** Entries provided follows **
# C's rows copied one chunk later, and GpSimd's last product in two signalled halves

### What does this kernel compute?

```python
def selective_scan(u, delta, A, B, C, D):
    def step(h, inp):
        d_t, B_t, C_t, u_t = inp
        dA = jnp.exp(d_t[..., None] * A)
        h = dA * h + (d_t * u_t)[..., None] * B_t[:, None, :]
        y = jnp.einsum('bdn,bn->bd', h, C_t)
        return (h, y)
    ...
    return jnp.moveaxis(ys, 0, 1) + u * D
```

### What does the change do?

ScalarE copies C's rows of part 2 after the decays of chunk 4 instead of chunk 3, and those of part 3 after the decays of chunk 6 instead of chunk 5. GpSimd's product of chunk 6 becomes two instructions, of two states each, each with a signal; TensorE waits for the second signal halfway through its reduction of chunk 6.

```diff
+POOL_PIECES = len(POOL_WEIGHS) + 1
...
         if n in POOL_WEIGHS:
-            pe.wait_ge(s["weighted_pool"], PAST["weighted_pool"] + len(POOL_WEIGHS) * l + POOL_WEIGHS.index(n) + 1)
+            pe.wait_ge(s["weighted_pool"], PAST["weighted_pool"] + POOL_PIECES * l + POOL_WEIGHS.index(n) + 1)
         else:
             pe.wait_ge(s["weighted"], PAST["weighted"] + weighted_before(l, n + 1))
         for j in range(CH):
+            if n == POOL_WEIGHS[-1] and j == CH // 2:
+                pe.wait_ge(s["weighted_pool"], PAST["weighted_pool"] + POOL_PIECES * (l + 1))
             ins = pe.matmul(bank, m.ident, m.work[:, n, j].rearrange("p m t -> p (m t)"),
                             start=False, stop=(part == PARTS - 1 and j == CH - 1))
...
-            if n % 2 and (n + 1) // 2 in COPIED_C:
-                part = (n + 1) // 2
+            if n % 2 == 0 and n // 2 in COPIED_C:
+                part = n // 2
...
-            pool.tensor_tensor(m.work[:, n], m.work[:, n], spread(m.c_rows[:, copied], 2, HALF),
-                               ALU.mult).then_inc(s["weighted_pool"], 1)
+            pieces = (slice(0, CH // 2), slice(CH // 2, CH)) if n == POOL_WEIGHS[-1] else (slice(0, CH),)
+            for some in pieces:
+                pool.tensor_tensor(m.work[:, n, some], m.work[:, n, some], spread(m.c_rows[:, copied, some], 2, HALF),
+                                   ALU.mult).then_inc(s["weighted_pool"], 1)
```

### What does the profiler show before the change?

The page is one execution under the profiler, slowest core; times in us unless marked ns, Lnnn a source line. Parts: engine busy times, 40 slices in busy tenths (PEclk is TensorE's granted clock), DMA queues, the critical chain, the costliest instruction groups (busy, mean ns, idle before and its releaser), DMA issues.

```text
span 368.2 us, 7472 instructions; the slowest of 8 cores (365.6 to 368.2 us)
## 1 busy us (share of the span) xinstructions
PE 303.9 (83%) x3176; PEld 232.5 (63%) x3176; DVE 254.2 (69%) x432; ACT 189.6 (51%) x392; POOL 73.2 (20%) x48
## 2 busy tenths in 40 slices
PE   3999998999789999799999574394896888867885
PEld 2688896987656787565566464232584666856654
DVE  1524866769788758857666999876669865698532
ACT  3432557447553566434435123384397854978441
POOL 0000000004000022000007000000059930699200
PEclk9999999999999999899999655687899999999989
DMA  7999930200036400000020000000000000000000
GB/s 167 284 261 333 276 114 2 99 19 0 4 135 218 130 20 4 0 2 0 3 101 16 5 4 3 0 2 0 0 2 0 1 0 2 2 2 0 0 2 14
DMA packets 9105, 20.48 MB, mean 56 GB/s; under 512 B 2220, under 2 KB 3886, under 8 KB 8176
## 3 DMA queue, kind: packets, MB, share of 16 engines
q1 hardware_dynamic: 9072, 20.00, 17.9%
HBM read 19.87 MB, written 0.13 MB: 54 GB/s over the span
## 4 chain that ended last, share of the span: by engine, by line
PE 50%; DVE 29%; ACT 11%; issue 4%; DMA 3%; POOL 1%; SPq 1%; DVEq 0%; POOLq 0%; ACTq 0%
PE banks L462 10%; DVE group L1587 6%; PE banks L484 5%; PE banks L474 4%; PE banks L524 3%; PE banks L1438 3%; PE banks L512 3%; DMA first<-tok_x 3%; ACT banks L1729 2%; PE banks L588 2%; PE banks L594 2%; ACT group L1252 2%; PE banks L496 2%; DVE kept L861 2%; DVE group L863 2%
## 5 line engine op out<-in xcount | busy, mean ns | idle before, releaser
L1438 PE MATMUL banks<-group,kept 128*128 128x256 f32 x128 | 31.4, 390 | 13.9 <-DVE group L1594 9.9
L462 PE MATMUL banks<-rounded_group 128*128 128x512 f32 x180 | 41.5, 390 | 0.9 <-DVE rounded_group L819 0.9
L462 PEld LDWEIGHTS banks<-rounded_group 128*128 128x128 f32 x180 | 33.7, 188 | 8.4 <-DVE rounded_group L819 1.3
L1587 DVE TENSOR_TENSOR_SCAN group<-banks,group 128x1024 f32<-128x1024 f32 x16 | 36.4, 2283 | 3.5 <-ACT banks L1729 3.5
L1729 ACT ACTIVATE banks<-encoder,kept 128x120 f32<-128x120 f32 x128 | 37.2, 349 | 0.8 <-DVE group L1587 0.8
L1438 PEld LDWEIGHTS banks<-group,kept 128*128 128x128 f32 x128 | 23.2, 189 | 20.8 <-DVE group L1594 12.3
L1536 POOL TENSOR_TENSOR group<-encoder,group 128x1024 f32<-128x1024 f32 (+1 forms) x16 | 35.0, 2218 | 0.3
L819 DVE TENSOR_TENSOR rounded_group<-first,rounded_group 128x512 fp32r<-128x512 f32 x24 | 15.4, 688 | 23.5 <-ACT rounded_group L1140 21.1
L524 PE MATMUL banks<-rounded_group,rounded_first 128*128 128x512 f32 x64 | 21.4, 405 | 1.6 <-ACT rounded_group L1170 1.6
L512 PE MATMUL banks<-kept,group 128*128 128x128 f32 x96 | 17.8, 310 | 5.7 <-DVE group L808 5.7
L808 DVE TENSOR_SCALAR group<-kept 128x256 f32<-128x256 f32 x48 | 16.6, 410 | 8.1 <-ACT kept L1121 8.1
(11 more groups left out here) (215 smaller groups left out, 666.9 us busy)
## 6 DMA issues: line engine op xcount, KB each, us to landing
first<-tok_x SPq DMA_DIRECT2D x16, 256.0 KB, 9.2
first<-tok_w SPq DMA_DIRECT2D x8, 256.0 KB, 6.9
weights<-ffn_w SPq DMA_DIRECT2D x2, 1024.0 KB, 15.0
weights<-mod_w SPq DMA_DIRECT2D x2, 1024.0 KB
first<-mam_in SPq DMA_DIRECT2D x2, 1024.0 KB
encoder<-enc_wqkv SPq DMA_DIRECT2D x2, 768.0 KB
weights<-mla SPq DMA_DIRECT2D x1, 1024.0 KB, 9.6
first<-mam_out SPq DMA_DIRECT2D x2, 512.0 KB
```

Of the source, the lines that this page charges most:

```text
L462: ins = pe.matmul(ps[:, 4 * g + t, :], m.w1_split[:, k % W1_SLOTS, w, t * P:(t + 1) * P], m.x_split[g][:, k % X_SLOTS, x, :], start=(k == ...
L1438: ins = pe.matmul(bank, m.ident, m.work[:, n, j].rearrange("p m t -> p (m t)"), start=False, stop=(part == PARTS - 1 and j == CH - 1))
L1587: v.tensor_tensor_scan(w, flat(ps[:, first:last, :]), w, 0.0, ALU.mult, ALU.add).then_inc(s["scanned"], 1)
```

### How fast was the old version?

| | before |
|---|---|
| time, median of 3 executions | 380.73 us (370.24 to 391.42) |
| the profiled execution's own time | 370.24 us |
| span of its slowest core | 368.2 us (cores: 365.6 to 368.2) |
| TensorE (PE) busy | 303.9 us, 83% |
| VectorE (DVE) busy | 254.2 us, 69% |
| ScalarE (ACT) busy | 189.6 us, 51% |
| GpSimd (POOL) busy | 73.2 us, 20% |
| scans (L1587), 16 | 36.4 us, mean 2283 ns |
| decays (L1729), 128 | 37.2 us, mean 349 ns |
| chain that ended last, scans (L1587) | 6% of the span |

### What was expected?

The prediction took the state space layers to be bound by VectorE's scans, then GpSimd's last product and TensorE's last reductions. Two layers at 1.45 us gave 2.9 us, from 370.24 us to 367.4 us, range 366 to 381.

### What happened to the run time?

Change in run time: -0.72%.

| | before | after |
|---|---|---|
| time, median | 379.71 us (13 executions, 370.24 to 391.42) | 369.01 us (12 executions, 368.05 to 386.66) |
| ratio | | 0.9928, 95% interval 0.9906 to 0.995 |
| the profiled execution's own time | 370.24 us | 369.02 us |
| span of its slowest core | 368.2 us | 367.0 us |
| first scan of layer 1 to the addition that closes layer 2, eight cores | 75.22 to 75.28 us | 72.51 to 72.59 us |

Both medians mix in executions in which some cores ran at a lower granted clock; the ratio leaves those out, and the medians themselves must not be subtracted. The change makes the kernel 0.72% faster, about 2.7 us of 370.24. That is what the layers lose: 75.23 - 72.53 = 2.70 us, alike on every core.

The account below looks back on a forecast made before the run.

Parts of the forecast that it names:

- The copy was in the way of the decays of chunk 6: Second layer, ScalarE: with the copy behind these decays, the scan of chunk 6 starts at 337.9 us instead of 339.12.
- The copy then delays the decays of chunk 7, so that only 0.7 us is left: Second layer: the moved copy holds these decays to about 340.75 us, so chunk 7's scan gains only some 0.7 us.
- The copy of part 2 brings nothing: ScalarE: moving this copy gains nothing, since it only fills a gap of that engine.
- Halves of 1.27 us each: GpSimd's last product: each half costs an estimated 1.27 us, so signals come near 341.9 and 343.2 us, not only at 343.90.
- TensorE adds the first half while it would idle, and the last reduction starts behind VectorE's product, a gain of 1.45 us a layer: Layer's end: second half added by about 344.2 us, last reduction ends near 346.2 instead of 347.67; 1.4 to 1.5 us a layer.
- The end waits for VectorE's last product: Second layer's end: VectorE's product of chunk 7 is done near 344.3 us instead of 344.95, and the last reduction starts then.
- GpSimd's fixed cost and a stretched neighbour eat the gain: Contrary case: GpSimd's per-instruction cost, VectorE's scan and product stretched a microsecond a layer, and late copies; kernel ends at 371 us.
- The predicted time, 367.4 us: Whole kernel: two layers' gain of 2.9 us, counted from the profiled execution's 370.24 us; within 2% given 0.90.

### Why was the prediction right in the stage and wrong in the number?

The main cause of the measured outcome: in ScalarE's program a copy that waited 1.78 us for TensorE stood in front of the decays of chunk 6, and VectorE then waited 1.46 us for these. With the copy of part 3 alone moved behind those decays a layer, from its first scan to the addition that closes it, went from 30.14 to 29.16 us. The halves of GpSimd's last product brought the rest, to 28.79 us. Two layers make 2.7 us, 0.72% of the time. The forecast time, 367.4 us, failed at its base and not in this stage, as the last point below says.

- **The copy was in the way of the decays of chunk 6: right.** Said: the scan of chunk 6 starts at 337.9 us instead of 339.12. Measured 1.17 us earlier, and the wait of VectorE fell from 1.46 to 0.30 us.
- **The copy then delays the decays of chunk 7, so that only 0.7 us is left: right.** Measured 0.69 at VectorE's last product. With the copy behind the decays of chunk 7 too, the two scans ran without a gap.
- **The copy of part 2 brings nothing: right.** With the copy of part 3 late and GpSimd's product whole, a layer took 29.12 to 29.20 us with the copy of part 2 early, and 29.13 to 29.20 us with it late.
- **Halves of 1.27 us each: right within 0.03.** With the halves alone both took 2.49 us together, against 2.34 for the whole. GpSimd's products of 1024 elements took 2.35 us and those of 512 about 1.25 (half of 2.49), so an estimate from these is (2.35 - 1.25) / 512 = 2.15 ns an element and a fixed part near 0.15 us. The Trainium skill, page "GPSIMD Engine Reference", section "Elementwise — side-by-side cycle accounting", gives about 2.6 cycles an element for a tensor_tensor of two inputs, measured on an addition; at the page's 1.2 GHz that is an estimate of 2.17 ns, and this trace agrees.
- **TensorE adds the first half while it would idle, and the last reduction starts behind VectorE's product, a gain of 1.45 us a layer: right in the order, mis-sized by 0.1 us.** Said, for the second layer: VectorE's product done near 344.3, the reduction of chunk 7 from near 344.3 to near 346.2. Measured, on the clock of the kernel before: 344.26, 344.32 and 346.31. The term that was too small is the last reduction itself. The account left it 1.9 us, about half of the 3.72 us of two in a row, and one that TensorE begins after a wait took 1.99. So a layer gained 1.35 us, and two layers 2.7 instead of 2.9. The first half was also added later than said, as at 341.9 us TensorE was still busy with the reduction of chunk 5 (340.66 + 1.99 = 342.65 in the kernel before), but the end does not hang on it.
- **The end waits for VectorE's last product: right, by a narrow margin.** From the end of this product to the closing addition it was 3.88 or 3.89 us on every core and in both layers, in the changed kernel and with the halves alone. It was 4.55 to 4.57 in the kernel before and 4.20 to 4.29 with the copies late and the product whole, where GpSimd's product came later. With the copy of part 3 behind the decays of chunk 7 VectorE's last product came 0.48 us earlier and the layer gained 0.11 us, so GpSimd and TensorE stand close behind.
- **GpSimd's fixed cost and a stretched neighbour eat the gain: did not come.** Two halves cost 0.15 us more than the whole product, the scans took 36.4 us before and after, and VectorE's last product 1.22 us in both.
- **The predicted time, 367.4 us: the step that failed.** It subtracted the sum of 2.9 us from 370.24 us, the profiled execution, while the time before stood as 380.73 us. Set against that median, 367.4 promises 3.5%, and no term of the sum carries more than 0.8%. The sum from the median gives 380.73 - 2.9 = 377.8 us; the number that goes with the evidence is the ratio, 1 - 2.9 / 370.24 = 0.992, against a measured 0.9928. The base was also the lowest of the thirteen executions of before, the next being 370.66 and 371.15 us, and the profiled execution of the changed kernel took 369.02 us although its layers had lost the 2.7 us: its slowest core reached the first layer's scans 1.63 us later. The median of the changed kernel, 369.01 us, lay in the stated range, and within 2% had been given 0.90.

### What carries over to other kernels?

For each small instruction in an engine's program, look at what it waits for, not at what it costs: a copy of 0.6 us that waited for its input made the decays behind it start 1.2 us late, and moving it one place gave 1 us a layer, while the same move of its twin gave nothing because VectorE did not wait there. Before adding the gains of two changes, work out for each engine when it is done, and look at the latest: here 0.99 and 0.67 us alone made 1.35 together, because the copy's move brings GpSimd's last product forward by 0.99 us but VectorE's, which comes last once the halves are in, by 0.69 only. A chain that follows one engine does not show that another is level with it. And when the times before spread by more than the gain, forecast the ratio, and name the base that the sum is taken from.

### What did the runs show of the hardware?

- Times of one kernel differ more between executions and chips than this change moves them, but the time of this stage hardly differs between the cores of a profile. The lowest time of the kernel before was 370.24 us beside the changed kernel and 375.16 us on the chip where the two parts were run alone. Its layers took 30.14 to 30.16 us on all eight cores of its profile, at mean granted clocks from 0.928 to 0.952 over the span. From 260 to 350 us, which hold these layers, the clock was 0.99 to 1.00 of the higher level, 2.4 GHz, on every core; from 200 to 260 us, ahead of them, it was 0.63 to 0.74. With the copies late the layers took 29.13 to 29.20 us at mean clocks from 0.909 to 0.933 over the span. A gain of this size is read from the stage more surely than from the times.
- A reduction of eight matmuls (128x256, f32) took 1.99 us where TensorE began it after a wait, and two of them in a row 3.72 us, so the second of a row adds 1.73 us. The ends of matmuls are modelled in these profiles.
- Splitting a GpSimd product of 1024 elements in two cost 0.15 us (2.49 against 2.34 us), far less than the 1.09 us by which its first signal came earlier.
** End of Entries provided **
** Entries provided follows **
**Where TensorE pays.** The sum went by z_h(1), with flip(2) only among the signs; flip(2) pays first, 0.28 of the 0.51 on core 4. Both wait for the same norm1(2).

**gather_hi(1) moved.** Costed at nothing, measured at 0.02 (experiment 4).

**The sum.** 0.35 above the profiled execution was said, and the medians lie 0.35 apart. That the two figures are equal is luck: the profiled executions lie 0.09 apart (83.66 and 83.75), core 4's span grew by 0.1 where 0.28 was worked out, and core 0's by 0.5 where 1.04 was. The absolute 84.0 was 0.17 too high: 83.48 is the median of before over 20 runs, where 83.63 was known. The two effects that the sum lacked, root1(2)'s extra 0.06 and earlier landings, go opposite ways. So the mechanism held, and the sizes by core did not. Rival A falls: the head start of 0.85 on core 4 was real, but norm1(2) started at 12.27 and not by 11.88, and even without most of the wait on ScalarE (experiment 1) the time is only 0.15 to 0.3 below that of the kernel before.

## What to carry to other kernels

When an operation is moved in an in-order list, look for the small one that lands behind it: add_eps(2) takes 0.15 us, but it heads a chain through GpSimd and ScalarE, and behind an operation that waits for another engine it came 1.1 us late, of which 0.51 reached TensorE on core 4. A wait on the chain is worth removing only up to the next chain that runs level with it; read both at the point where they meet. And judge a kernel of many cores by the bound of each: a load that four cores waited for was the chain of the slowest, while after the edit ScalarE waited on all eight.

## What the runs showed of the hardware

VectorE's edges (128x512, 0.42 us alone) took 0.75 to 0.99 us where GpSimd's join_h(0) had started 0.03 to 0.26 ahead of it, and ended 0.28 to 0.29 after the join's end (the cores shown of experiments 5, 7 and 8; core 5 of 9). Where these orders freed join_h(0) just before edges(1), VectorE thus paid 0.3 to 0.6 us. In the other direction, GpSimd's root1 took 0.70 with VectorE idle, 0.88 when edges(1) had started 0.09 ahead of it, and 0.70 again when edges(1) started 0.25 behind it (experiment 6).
** End of Entries provided **
** Entries provided follows **
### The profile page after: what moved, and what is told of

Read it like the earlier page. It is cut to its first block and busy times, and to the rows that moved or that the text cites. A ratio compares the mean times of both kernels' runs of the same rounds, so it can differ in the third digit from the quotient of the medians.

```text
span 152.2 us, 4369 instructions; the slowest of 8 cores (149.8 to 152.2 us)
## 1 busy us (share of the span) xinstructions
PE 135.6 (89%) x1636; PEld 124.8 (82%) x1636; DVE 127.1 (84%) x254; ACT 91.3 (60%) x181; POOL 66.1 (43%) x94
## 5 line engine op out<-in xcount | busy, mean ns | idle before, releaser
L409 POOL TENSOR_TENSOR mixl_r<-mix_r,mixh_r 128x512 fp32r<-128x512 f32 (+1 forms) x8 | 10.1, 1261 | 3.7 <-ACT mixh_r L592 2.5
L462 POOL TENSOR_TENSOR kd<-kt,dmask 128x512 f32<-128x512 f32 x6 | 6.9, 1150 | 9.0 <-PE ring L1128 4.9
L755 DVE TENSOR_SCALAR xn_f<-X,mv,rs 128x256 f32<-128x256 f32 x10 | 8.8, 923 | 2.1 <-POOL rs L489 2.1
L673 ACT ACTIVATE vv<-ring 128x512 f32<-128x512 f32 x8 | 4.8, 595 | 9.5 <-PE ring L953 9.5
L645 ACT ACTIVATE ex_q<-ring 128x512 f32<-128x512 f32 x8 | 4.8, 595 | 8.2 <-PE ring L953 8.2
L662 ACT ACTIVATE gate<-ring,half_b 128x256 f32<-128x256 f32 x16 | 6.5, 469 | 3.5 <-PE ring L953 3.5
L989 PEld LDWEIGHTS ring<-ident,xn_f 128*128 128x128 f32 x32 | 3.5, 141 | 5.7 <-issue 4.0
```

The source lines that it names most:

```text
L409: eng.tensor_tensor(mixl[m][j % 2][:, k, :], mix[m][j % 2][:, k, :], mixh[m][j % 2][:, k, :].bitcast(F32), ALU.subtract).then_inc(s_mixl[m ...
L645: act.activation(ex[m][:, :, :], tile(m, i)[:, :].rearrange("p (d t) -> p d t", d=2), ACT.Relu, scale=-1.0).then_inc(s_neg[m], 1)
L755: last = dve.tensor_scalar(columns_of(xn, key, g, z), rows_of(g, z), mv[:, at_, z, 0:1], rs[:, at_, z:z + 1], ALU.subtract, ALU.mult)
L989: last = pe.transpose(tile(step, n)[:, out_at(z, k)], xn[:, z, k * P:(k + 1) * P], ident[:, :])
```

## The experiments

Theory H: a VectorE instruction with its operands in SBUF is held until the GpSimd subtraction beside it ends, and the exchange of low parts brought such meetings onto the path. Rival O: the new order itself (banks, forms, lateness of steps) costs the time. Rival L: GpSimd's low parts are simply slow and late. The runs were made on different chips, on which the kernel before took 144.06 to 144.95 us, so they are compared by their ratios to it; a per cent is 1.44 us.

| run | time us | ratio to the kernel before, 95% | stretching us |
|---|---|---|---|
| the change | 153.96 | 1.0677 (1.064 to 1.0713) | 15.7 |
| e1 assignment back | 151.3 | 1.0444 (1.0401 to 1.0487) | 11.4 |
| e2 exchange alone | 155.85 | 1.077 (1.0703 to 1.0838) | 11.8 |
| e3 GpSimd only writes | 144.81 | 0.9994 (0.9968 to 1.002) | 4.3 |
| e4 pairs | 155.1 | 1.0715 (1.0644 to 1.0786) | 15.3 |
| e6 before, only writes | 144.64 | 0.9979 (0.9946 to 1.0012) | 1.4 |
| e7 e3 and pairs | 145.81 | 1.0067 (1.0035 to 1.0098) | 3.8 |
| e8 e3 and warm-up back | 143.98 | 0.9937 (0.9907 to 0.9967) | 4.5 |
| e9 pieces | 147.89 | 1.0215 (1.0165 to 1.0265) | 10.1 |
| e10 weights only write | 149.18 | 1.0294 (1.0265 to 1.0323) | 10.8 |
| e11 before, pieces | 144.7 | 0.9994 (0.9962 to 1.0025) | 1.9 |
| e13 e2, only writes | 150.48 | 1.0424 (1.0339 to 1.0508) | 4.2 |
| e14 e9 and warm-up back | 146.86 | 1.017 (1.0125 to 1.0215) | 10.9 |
** End of Entries provided **
From the material above, set down exactly the lines between the line holding "# C's rows copied" and the line holding "### What does the profiler", inclusive. Include nothing else.

# C's rows copied one chunk later, and GpSimd's last product in two signalled halves

### What does this kernel compute?

```python
def selective_scan(u, delta, A, B, C, D):
    def step(h, inp):
        d_t, B_t, C_t, u_t = inp
        dA = jnp.exp(d_t[..., None] * A)
        h = dA * h + (d_t * u_t)[..., None] * B_t[:, None, :]
        y = jnp.einsum('bdn,bn->bd', h, C_t)
        return (h, y)
    ...
    return jnp.moveaxis(ys, 0, 1) + u * D
```

### What does the change do?

ScalarE copies C's rows of part 2 after the decays of chunk 4 instead of chunk 3, and those of part 3 after the decays of chunk 6 instead of chunk 5. GpSimd's product of chunk 6 becomes two instructions, of two states each, each with a signal; TensorE waits for the second signal halfway through its reduction of chunk 6.

```diff
+POOL_PIECES = len(POOL_WEIGHS) + 1
...
         if n in POOL_WEIGHS:
-            pe.wait_ge(s["weighted_pool"], PAST["weighted_pool"] + len(POOL_WEIGHS) * l + POOL_WEIGHS.index(n) + 1)
+            pe.wait_ge(s["weighted_pool"], PAST["weighted_pool"] + POOL_PIECES * l + POOL_WEIGHS.index(n) + 1)
         else:
             pe.wait_ge(s["weighted"], PAST["weighted"] + weighted_before(l, n + 1))
         for j in range(CH):
+            if n == POOL_WEIGHS[-1] and j == CH // 2:
+                pe.wait_ge(s["weighted_pool"], PAST["weighted_pool"] + POOL_PIECES * (l + 1))
             ins = pe.matmul(bank, m.ident, m.work[:, n, j].rearrange("p m t -> p (m t)"),
                             start=False, stop=(part == PARTS - 1 and j == CH - 1))
...
-            if n % 2 and (n + 1) // 2 in COPIED_C:
-                part = (n + 1) // 2
+            if n % 2 == 0 and n // 2 in COPIED_C:
+                part = n // 2
...
-            pool.tensor_tensor(m.work[:, n], m.work[:, n], spread(m.c_rows[:, copied], 2, HALF),
-                               ALU.mult).then_inc(s["weighted_pool"], 1)
+            pieces = (slice(0, CH // 2), slice(CH // 2, CH)) if n == POOL_WEIGHS[-1] else (slice(0, CH),)
+            for some in pieces:
+                pool.tensor_tensor(m.work[:, n, some], m.work[:, n, some], spread(m.c_rows[:, copied, some], 2, HALF),
+                                   ALU.mult).then_inc(s["weighted_pool"], 1)
```

### What does the profiler show before the change?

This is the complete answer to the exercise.